#### Task objective:
Pull every "What" line out of the data below.

Top of Information supplied

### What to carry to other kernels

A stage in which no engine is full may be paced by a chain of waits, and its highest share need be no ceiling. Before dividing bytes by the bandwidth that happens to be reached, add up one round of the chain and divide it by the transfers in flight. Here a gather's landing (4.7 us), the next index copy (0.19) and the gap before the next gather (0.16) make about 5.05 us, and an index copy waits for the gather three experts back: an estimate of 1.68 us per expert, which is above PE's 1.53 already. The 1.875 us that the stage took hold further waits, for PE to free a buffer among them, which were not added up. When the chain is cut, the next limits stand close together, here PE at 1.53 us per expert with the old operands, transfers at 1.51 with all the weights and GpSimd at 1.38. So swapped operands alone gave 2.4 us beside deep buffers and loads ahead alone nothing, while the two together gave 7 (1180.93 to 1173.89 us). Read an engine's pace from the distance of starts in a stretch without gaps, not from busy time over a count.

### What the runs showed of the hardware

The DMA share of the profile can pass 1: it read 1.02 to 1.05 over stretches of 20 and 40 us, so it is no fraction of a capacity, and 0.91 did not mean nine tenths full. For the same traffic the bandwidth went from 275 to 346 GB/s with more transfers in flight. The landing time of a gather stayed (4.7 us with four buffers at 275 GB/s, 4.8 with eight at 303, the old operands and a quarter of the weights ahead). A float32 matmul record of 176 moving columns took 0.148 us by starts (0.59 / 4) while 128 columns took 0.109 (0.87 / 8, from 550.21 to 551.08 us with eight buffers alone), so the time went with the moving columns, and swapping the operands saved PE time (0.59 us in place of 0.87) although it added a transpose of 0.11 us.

Bottom of Information supplied

#### The answer:
### What to carry to other kernels
### What the runs showed of the hardware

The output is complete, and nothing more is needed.